Por oportuno, esclarece que, nos termos do disposto no § 9º, do artigo 899 da CLT, efetuou o pagamento do depósito recursal pela metade, vez ser a Reclamada instituição do "Sistema S" e, portanto, sem fins lucrativos , por força do previsto na alínea c, do inciso VI, do artigo 150 da Constituição Federal, artigos 11, 12 e 13 da Lei nº 2.613/55 e parágrafo único do artigo 7º do Decreto-Lei nº 61.836/67. As custas foram devidamente recolhidas. Deste modo, respeitado o requisito que objeta a deserção.
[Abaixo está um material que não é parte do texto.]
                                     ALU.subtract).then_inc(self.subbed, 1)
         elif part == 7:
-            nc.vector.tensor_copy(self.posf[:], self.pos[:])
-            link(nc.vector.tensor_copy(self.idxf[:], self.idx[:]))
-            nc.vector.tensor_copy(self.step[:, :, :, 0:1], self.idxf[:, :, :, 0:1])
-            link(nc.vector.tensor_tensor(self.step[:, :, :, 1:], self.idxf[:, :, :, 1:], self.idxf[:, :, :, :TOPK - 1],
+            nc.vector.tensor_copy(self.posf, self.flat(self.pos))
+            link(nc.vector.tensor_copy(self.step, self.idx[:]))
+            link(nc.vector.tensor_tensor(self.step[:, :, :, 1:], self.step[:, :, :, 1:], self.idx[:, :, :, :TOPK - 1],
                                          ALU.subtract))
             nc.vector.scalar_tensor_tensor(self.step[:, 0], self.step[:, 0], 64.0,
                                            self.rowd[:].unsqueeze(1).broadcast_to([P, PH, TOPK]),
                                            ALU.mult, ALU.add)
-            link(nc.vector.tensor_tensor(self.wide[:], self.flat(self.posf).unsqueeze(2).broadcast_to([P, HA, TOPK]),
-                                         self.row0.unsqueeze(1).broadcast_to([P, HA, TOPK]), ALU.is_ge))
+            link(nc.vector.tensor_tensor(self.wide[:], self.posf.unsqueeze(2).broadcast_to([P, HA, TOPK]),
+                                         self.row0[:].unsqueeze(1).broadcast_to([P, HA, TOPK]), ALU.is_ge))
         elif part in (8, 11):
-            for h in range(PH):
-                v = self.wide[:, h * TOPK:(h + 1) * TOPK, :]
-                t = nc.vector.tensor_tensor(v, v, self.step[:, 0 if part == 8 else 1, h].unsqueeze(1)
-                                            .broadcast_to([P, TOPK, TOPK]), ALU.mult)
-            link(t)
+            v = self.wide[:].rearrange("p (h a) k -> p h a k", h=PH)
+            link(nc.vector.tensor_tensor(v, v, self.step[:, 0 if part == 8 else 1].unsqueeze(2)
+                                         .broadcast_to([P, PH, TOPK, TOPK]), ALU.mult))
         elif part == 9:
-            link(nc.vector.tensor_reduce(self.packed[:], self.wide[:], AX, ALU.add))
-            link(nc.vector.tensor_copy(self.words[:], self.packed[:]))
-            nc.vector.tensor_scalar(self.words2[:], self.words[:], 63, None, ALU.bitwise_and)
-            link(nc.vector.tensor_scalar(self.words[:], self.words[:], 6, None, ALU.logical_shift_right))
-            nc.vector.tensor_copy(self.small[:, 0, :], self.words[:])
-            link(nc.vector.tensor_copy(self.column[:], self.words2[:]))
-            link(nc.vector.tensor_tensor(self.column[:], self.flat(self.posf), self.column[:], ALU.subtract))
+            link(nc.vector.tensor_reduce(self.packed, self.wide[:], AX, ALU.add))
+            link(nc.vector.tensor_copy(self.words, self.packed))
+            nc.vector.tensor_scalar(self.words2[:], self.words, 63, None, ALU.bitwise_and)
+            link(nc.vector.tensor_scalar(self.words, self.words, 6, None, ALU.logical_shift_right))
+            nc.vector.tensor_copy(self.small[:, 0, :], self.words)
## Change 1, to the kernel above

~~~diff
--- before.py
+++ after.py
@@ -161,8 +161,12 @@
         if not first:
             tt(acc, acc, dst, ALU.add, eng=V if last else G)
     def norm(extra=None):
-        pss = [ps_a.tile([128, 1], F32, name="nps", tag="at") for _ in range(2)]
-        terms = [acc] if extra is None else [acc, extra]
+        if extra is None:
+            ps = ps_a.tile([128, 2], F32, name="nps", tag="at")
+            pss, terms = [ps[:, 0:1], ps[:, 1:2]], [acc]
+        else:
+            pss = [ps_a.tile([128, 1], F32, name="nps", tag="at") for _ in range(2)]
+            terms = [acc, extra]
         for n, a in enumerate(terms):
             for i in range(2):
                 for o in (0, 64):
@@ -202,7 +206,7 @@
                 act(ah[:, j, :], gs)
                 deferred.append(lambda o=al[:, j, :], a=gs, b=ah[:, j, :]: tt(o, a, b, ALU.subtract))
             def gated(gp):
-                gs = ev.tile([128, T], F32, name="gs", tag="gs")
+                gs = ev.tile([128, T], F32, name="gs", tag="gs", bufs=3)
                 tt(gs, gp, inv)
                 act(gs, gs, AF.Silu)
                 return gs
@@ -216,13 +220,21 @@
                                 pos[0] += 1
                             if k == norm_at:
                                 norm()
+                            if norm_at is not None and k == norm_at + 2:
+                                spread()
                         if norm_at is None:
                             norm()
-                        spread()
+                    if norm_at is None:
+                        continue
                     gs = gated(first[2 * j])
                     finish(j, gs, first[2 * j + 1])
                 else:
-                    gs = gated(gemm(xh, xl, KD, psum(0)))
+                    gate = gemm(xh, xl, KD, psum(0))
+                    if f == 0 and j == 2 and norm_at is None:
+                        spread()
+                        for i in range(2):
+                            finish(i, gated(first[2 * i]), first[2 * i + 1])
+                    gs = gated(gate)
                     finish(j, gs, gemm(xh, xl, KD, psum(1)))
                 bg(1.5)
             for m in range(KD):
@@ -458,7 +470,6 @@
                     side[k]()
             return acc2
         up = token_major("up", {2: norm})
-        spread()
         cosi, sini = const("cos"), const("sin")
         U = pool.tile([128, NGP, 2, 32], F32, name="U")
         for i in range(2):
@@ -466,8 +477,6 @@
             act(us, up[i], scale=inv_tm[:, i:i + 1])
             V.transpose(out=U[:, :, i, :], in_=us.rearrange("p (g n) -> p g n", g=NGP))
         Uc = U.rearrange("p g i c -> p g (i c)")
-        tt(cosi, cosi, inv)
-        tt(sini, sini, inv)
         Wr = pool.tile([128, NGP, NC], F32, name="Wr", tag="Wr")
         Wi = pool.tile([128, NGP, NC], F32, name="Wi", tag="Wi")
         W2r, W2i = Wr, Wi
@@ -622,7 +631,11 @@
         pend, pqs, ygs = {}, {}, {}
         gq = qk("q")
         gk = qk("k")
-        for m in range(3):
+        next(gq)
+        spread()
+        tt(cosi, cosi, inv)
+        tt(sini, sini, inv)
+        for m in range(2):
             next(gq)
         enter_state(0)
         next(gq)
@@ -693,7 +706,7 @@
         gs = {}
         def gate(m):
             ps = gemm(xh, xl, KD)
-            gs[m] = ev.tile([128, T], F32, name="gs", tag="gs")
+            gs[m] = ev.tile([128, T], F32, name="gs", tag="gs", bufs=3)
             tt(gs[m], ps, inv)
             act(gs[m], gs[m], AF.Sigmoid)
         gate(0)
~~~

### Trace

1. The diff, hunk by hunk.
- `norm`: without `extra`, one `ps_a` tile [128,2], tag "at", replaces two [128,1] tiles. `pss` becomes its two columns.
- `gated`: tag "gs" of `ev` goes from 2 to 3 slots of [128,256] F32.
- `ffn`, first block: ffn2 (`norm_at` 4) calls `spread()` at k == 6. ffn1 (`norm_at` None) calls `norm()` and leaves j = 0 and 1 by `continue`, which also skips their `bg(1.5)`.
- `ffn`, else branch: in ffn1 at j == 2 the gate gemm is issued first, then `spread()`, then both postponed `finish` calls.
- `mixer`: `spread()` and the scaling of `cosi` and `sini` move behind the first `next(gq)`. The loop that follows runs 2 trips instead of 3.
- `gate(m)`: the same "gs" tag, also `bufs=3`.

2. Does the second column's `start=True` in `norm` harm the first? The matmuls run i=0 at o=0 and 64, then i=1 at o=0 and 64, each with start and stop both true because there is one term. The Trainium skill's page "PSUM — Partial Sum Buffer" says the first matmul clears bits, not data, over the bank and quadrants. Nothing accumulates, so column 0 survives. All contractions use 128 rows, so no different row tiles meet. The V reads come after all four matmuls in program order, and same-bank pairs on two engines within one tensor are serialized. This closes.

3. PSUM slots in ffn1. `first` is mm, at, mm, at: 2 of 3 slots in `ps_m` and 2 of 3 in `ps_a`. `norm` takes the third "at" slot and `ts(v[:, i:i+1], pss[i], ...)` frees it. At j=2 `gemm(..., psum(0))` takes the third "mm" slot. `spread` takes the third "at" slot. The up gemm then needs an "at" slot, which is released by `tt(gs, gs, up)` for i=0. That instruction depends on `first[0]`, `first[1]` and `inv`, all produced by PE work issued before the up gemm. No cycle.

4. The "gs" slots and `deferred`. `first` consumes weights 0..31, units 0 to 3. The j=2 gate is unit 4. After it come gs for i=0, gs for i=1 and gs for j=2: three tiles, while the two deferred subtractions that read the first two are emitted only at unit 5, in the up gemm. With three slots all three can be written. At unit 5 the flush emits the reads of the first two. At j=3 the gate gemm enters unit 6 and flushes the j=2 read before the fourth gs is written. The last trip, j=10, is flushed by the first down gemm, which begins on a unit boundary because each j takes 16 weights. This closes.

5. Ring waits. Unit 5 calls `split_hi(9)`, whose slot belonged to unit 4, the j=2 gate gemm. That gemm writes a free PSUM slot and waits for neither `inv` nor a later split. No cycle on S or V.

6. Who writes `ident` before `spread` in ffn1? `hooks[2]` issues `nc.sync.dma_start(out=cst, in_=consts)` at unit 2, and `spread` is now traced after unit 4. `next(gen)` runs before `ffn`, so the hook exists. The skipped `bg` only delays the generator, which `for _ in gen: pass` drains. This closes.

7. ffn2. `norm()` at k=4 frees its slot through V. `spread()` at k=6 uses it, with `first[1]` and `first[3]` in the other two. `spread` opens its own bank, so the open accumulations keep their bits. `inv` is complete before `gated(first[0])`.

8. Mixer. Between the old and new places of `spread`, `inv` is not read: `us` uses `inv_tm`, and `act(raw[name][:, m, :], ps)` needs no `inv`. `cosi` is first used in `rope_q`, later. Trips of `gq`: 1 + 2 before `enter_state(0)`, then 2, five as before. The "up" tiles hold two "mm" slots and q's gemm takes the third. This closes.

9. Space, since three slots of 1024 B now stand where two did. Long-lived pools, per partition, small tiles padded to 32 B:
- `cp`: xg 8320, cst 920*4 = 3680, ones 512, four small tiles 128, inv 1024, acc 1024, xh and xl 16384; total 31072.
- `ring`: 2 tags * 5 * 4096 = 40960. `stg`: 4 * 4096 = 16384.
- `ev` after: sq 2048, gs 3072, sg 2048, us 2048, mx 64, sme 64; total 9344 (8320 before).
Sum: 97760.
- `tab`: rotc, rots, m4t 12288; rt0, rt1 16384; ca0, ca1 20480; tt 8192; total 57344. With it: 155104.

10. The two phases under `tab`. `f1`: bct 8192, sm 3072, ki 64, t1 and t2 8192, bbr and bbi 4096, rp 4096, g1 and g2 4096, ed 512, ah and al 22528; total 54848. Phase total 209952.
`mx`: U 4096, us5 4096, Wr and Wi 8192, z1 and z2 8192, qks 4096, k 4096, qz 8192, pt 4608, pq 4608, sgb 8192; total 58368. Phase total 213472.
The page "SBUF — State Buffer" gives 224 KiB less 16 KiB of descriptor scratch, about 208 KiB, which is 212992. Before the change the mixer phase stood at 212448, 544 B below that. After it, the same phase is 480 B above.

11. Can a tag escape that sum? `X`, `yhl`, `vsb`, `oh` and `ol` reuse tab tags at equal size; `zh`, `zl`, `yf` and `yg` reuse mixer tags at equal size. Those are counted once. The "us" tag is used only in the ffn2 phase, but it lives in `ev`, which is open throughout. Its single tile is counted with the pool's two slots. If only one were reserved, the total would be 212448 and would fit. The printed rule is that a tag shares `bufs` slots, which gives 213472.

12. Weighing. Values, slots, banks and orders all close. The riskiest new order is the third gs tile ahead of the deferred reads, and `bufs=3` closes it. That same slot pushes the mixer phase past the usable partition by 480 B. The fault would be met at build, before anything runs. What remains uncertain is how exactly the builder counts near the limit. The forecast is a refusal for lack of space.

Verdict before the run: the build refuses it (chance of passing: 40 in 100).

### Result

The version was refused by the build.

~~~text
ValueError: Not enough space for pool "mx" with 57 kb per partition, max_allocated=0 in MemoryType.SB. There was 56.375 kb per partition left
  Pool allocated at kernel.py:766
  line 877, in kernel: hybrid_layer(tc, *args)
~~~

O instrumento de mandato está nos autos, portanto, regular a representação.

Deste modo, presentes os pressupostos de admissibilidade.

Antes de prosseguir com as razões de recurso, entende a Recorrente necessário apresentar um resumo dos procedimentos aqui adotados, para depois requerer a nulidade da r. decisão ou a reforma no mérito.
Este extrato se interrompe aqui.